Carissimi ordinandi, vorrei proporre alla vostra riflessione un terzo pensiero, strettamente legato a quello appena esposto: l’invito di Gesù a «perdere se stesso», a prendere la croce, richiama il mistero che stiamo celebrando: l’Eucaristia. A voi oggi, con il sacramento dell’Ordine, viene donato di presiedere l’Eucaristia! A voi è affidato il sacrificio redentore di Cristo, a voi è affidato il suo corpo dato e il suo sangue versato. Certo, Gesù offre il suo sacrificio, la sua donazione d’amore umile e totale alla Chiesa sua Sposa, sulla Croce. E’ su quel legno che il chicco di frumento lasciato cadere dal Padre sul campo del mondo muore per diventare frutto maturo, datore di vita. Ma, nel disegno di Dio, questa donazione di Cristo viene resa presente nell’Eucaristia grazie a quella potestas sacra che il sacramento dell’Ordine conferisce a voi presbiteri. Quando celebriamo la Santa Messa teniamo nelle nostre mani il pane del Cielo, il pane di Dio, che è Cristo, chicco spezzato per moltiplicarsi e diventare il vero cibo della vita per il mondo. È qualcosa che non vi può non riempire di intimo stupore, di viva gioia e di immensa gratitudine: ormai l’amore e il dono di Cristo crocifisso e glorioso passano attraverso le vostre mani, la vostra voce, il vostro cuore! E’ un’esperienza sempre nuova di stupore vedere che nelle mie mani, nella mia voce il Signore realizza questo mistero della Sua presenza!

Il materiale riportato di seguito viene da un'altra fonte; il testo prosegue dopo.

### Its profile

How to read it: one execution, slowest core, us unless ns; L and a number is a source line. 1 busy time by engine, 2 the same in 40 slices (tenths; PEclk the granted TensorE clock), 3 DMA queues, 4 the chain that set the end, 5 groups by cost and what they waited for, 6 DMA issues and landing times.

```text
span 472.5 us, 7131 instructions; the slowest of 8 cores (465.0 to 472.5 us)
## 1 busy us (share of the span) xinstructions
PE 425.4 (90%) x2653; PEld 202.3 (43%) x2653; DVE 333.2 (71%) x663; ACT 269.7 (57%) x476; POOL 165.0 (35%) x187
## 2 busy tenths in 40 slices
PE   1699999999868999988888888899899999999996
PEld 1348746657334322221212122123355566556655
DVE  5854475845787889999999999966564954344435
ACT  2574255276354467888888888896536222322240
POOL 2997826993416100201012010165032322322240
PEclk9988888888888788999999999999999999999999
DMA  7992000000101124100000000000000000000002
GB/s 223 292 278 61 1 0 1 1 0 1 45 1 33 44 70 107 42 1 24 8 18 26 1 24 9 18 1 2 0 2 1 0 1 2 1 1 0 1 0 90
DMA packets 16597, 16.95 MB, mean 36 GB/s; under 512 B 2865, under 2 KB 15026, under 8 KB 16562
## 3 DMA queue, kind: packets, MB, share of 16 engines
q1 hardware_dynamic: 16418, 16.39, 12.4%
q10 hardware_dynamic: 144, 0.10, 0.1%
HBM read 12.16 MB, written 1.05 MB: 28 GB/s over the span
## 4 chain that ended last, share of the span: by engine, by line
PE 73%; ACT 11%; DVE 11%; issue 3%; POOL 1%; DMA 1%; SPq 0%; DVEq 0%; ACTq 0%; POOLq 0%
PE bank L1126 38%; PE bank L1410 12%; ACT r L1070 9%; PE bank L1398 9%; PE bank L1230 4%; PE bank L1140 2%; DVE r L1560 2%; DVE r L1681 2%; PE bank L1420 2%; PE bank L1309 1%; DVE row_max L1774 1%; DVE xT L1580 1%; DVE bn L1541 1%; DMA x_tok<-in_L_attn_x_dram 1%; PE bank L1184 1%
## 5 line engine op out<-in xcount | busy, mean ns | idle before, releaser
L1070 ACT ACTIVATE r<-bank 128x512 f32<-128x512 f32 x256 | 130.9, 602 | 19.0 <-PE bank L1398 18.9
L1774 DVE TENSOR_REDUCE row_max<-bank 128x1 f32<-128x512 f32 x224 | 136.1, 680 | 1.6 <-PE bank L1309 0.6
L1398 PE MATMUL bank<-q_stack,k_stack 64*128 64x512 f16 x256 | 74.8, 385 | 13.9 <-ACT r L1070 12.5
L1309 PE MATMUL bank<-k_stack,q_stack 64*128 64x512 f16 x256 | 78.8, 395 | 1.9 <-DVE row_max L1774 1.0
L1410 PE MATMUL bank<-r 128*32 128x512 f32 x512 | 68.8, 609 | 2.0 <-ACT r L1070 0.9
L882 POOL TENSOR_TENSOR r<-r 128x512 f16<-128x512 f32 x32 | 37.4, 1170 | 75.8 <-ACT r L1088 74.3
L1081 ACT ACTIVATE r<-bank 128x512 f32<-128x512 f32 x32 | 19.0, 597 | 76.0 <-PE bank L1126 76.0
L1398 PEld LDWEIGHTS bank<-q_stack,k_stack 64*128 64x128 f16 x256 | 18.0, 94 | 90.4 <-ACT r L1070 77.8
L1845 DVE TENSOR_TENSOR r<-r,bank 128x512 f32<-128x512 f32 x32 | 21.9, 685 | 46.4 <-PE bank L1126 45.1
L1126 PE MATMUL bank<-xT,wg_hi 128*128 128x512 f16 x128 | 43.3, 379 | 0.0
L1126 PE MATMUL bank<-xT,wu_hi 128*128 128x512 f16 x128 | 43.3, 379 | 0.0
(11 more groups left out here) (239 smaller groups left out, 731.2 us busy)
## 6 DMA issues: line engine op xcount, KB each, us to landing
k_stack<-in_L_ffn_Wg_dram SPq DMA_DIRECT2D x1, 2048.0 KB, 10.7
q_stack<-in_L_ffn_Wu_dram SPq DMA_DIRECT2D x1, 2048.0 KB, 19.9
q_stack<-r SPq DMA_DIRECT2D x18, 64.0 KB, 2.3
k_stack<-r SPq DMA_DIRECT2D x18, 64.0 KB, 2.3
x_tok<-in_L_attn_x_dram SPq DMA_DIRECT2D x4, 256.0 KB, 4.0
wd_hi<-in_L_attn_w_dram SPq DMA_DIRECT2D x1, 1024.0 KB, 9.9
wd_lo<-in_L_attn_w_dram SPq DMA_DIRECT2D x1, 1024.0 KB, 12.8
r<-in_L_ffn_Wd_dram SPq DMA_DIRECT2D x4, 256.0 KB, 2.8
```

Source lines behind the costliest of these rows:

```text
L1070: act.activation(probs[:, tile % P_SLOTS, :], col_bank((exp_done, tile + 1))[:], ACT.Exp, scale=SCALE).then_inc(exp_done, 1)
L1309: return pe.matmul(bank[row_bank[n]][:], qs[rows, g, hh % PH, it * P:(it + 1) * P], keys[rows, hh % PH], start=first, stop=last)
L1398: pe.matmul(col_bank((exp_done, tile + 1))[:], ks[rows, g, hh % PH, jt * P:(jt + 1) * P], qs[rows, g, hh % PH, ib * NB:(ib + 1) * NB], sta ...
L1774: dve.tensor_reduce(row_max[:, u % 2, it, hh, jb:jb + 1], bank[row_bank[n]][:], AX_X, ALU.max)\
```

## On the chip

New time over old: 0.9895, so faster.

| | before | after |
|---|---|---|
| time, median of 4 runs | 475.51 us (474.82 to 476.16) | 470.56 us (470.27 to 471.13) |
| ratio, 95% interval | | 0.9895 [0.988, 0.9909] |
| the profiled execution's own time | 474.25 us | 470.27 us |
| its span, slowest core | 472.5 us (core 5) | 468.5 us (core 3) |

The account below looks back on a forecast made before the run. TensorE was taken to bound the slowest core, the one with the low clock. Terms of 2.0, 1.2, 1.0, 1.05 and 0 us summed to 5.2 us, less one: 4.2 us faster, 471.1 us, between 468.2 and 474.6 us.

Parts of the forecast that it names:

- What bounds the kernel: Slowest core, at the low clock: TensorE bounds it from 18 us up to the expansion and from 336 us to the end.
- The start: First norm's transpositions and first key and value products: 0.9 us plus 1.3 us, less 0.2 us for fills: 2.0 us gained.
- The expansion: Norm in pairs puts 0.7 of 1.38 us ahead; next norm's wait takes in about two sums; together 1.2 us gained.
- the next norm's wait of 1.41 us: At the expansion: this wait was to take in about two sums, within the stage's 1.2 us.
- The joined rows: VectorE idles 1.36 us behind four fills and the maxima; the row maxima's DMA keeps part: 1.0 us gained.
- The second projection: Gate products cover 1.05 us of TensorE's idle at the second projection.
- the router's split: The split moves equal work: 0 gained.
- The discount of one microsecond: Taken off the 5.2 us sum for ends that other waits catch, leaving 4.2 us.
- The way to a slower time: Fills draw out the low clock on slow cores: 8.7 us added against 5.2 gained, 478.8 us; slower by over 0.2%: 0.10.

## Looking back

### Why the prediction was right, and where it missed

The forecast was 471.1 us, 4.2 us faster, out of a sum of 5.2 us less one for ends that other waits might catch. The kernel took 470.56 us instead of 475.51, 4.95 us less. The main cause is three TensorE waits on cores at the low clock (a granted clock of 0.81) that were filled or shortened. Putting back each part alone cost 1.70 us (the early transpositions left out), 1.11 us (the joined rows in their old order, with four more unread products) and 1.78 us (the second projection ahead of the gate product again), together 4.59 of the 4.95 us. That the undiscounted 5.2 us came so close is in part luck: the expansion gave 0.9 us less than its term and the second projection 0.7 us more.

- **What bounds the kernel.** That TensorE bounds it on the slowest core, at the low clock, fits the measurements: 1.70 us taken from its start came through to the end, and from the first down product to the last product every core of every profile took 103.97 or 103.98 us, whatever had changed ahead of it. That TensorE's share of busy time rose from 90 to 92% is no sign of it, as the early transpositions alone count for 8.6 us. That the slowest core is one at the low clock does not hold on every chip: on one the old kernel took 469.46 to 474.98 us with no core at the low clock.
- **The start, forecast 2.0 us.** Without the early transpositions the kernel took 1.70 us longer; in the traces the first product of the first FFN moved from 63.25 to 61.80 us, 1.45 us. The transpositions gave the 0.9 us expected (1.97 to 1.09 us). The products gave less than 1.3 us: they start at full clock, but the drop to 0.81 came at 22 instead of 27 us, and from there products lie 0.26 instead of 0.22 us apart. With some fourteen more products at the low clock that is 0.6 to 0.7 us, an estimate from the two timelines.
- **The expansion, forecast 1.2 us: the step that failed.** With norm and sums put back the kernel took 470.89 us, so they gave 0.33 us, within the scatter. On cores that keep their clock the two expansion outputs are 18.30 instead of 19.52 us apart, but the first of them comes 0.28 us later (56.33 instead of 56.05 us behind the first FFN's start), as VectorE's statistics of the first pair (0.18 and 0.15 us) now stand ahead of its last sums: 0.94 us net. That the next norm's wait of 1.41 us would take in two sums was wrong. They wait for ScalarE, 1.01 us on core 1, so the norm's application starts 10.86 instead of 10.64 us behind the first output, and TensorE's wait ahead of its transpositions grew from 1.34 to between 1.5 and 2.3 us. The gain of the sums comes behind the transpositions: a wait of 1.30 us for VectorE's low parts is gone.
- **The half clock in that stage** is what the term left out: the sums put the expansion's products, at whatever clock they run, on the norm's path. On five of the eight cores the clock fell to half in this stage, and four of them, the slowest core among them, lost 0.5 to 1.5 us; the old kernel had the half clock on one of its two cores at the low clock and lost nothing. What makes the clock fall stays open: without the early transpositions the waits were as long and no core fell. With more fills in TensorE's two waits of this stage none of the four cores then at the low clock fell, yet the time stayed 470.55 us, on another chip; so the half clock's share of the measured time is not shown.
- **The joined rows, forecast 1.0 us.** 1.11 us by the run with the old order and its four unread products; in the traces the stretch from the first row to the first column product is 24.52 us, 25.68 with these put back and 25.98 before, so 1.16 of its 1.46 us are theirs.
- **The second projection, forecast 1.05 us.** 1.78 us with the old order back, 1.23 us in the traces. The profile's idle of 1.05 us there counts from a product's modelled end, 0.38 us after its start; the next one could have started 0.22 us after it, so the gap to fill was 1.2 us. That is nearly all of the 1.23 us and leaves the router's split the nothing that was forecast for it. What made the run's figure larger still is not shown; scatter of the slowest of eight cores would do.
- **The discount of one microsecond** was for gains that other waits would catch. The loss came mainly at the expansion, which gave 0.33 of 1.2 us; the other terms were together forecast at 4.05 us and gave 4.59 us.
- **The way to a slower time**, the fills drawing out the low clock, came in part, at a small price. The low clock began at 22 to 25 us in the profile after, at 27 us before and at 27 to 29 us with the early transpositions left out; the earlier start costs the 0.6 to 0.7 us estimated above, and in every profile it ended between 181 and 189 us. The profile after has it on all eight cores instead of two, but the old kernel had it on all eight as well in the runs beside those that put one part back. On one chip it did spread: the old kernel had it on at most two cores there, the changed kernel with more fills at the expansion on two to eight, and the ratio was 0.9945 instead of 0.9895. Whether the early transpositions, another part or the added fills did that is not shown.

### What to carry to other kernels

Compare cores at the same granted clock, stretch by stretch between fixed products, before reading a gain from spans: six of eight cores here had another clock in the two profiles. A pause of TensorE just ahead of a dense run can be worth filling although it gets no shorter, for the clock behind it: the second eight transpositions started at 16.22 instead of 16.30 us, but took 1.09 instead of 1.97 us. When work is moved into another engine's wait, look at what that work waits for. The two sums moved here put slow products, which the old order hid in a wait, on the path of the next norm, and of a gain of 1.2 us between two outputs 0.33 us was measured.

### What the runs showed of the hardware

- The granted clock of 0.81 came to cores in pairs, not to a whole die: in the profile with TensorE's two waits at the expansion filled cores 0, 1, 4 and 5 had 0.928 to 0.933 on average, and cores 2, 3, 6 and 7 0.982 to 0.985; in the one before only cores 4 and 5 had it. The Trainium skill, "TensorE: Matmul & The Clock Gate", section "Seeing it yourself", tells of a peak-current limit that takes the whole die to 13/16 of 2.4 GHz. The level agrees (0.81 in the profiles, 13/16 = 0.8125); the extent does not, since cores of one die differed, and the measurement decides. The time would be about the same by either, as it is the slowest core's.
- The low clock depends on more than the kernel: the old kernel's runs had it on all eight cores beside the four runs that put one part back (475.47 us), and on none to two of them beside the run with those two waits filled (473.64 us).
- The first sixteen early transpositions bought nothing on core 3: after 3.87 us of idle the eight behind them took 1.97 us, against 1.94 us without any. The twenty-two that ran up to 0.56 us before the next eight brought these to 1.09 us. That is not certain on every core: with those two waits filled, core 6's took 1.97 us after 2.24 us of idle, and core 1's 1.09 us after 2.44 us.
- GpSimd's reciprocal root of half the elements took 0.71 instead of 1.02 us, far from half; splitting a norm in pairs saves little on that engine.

Come allora non pregare il Signore, perché vi dia una coscienza sempre vigile ed entusiasta di questo dono, che è posto al centro del vostro essere preti! Perché vi dia la grazia di saper sperimentare in profondità tutta la bellezza e la forza di questo vostro servizio presbiterale e, nello stesso tempo, la grazia di poter vivere questo ministero con coerenza e generosità, ogni giorno. La grazia del presbiterato, che tra poco vi verrà donata, vi collegherà intimamente, anzi strutturalmente, all’Eucaristia. Per questo, vi collegherà nel profondo del vostro cuore ai sentimenti di Gesù che ama sino alla fine, sino al dono totale di sé, al suo essere pane moltiplicato per il santo convito dell’unità e della comunione. È questa l’effusione pentecostale dello Spirito Santo, destinata a infiammare il vostro animo con l’amore stesso del Signore Gesù. È un’effusione che, mentre dice l’assoluta gratuità del dono, scolpisce dentro il vostro essere una legge indelebile – la legge nuova, una legge che vi spinge ad inserire e a far rifiorire nel tessuto concreto degli atteggiamenti e dei gesti della vostra vita d’ogni giorno l’amore stesso di donazione di Cristo crocifisso. Riascoltiamo la voce dell’apostolo Paolo, anzi in questa voce riconosciamo quella potente dello Spirito Santo: «Quanti siete stati battezzati in Cristo vi siete rivestiti di Cristo» (Gal 3,27). Già con il Battesimo, e ora in virtù del Sacramento dell’Ordine, voi vi rivestite di Cristo. Alla cura per la celebrazione eucaristica si accompagni sempre l’impegno per una vita eucaristica, vissuta cioè nell’obbedienza ad un’unica grande legge, quella dell’amore che si dona in totalità e serve con umiltà, una vita che la grazia dello Spirito Santo rende sempre più somigliante a quella di Cristo Gesù, Sommo ed eterno Sacerdote, servo di Dio e degli uomini.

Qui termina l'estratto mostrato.